Hillary Cottam (Little, Brown, 2018)

Should we solve the social problems we face today by shrinking the size of the government to empower the private sector to find market solutions?  Or should we raise taxes and pump money into the existing system to make sure everyone gets what they need? Cottam, a serial social entrepreneur and academic, argues that the answer is neither – instead, she says, we should invest in structures which enable citizens and communities to work together to help each other alongside making sure that the state provides what is needed to make that a reality. 


Difficult Conversations: How to Discuss What Matters Most

Bruce Patton (Penguin, 2011)

It’s impossible to avoid difficult conversations – especially when dealing with people’s homes, jobs and money, as we do every day at Dot Dot Dot.  This book is the best guide I’ve ever read to making those conversations go as well as possible.  Its lessons – such as how to actively listen and make sure you’ve understood what your counterpart is saying, to think in terms of how each person (including you) contributed to the situation rather than trying to apportion blame, and to appreciate that people can agree on all the facts but still see things very differently – apply to any kind of difficult conversation, not just professional ones.  But they are so relevant to our work at Dot Dot Dot that I bought a dozen copies for the team last Christmas.
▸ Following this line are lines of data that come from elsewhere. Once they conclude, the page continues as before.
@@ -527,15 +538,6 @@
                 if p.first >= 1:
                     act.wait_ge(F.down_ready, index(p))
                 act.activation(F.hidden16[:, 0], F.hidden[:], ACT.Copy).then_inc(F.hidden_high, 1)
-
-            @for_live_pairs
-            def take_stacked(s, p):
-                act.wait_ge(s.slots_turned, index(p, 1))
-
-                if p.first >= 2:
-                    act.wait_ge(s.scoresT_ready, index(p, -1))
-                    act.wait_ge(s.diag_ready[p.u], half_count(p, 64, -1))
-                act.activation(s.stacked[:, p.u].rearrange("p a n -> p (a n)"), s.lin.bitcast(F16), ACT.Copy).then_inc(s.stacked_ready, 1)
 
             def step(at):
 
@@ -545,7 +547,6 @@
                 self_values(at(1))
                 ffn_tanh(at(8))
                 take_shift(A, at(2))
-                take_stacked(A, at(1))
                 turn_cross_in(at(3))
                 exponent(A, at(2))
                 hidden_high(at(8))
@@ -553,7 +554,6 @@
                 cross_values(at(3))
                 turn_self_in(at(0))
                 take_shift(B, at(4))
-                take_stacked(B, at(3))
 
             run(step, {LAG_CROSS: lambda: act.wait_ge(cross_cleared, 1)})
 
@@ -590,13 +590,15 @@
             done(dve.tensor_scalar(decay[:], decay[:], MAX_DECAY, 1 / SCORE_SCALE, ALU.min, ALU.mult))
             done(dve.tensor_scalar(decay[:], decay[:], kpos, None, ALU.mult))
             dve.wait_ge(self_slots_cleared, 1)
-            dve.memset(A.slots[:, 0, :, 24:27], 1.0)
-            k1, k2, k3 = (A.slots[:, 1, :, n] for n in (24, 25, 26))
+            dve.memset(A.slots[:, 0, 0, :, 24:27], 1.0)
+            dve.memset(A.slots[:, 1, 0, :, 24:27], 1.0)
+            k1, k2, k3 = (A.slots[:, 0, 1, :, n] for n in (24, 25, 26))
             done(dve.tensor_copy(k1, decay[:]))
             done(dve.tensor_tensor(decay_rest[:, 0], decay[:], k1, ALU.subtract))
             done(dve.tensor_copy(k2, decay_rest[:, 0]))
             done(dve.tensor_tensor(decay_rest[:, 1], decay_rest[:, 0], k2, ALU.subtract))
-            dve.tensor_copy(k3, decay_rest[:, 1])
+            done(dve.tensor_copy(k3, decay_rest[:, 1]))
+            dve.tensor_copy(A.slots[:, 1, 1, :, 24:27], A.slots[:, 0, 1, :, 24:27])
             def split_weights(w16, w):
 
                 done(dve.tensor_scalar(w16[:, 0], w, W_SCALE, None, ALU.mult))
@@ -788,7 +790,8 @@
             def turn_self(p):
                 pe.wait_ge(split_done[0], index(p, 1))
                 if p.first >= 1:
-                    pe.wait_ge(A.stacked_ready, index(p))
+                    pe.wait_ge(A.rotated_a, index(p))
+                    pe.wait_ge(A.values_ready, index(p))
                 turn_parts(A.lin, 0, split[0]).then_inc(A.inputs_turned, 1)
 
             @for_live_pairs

The Checklist Manifesto: How To Get Things Right

Atul Gawande (Profile, 2009)

The premise of this book is simple – almost every task can be achieved more reliably and with fewer errors by using a simple but well-designed tick-list.   Because Dot Dot Dot aims to provide a consistent, predictable and reliably good quality service to everyone we work with, and because we work with so many different kinds of buildings in different areas housing different people, it’s essential that we get the basics right every time.  We’ve moved away from paper checklists on clipboards, onto a bespoke system that all of us can access from the cloud, but we employ a full-time member of staff to look after our data and make sure we know if things aren’t as they should be.  Gawande’s commitment to systematising tasks is a good back-to-basics reminder of the importance of getting things right every time, and how to do so.

Getting To Yes

Roger Fisher and William Ury (Cornerstone, 1981)
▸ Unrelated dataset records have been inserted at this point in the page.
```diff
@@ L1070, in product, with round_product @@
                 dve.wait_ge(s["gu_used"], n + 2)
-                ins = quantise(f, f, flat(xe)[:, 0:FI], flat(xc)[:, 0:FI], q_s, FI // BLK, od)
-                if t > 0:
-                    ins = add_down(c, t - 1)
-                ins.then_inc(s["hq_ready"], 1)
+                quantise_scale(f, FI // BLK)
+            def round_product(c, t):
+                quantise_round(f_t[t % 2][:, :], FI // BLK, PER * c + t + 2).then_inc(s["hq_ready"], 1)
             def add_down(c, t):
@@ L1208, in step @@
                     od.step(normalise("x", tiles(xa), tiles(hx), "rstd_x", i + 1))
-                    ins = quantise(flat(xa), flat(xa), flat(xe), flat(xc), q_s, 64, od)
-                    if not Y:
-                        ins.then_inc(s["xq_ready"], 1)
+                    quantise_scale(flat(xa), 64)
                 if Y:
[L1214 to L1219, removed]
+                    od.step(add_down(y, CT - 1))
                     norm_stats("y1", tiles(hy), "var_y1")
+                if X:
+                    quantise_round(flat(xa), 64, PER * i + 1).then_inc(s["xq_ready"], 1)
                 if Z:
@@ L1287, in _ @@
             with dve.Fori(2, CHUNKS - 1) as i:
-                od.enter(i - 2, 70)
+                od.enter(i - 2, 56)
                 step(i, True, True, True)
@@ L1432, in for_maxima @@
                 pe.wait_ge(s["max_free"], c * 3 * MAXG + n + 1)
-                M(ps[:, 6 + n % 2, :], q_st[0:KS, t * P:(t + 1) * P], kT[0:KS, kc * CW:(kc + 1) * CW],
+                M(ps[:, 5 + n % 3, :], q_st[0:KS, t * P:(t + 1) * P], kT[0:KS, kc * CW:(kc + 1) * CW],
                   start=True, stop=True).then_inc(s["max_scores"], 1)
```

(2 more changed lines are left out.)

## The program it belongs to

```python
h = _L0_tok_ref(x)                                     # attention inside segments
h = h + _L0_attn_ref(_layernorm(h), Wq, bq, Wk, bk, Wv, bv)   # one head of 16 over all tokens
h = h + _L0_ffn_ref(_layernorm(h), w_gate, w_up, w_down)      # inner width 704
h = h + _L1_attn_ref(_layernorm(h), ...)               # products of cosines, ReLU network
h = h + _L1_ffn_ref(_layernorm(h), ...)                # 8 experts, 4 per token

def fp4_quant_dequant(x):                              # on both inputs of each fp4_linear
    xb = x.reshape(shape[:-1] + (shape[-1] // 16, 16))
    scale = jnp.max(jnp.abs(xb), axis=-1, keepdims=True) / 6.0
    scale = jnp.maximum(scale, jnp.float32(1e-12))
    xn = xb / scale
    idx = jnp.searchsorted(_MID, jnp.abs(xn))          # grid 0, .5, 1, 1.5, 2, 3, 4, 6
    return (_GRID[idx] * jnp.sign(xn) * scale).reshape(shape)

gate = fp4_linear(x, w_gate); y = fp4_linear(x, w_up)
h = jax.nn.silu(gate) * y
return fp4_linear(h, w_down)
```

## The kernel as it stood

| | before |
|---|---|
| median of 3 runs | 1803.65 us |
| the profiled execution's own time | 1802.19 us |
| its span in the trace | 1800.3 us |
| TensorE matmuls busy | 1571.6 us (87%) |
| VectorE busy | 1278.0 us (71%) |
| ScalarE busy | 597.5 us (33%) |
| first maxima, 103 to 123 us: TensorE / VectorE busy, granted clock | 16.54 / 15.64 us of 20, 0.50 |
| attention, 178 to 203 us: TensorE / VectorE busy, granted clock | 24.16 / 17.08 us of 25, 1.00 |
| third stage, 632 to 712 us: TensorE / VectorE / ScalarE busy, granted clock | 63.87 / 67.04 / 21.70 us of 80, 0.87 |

This book gives me optimism about the world by making a money-driven business case for being a basically decent person when negotiating.  It argues that the aim of any negotiation should be to explore opportunities to “grow the pie” – to listen carefully and think laterally to find things that you can do for the other party which will be of greater value to them than their cost to you.  It also reminds negotiators that such deals are rarely one-offs, so relationships and reputation matter.  And – importantly for a social enterprise committed to behaving ethically – it advises on what to do when faced with a counterparty who isn’t playing fair.   This book, a deserved classic, is readable and short and should be read by everyone who ever has to negotiate over anything – in other words, all of us.
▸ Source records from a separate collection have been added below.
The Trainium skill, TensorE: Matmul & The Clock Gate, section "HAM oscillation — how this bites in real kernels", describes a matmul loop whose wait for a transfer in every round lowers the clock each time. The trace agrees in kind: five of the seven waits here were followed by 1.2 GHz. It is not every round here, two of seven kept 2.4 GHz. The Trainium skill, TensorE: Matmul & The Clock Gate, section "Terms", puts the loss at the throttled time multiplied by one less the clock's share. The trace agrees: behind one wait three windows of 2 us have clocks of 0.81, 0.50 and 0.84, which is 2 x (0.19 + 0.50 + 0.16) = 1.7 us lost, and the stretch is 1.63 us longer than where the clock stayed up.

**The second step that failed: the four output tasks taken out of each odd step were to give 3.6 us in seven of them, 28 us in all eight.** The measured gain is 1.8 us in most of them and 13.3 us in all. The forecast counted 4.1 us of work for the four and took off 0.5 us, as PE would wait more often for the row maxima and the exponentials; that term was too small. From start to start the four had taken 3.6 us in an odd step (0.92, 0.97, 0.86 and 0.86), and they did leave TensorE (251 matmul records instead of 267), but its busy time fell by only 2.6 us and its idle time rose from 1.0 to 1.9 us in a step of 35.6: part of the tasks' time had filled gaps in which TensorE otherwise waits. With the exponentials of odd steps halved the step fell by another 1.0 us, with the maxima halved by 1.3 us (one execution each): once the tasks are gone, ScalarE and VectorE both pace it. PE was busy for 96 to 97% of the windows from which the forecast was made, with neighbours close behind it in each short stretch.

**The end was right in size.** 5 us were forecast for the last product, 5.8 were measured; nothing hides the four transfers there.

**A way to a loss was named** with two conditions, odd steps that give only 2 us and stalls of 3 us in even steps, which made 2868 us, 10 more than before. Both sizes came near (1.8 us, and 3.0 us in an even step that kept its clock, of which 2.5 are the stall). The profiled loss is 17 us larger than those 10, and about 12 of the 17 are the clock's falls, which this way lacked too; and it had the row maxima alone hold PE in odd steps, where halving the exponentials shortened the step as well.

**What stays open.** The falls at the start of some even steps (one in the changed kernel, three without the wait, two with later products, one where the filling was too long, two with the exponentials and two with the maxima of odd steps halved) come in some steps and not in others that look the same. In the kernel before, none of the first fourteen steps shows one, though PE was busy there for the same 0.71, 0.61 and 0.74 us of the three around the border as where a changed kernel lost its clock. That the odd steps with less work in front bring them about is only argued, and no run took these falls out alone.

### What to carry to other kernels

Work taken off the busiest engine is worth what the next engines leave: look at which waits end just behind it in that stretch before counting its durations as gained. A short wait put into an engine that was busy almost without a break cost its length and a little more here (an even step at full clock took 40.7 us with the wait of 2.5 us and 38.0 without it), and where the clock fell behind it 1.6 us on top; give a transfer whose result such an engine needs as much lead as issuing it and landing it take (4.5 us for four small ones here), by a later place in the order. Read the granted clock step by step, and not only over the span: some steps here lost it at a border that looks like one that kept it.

Small Giants: Companies That Choose to Be Great Instead of Big

Bo Burlingham (Penguin, 2006)

So much of the narrative around entrepreneurship is focused on achieving vast scale.  This book presents the alternative to “go big or go home”, arguing that doing a great job for a bounded group of clients is often a better route to business success than trying to be all things to all people.  Our focus at Dot Dot Dot has always been on winning projects in contexts where we can do our best work, rather than picking up as much volume as we possibly can if doing so dilutes our quality or social impact.  This approach – built into our decision-making process – has served us well for the past ten years, and Burlington’s work explains why it is likely to continue to do so into the future.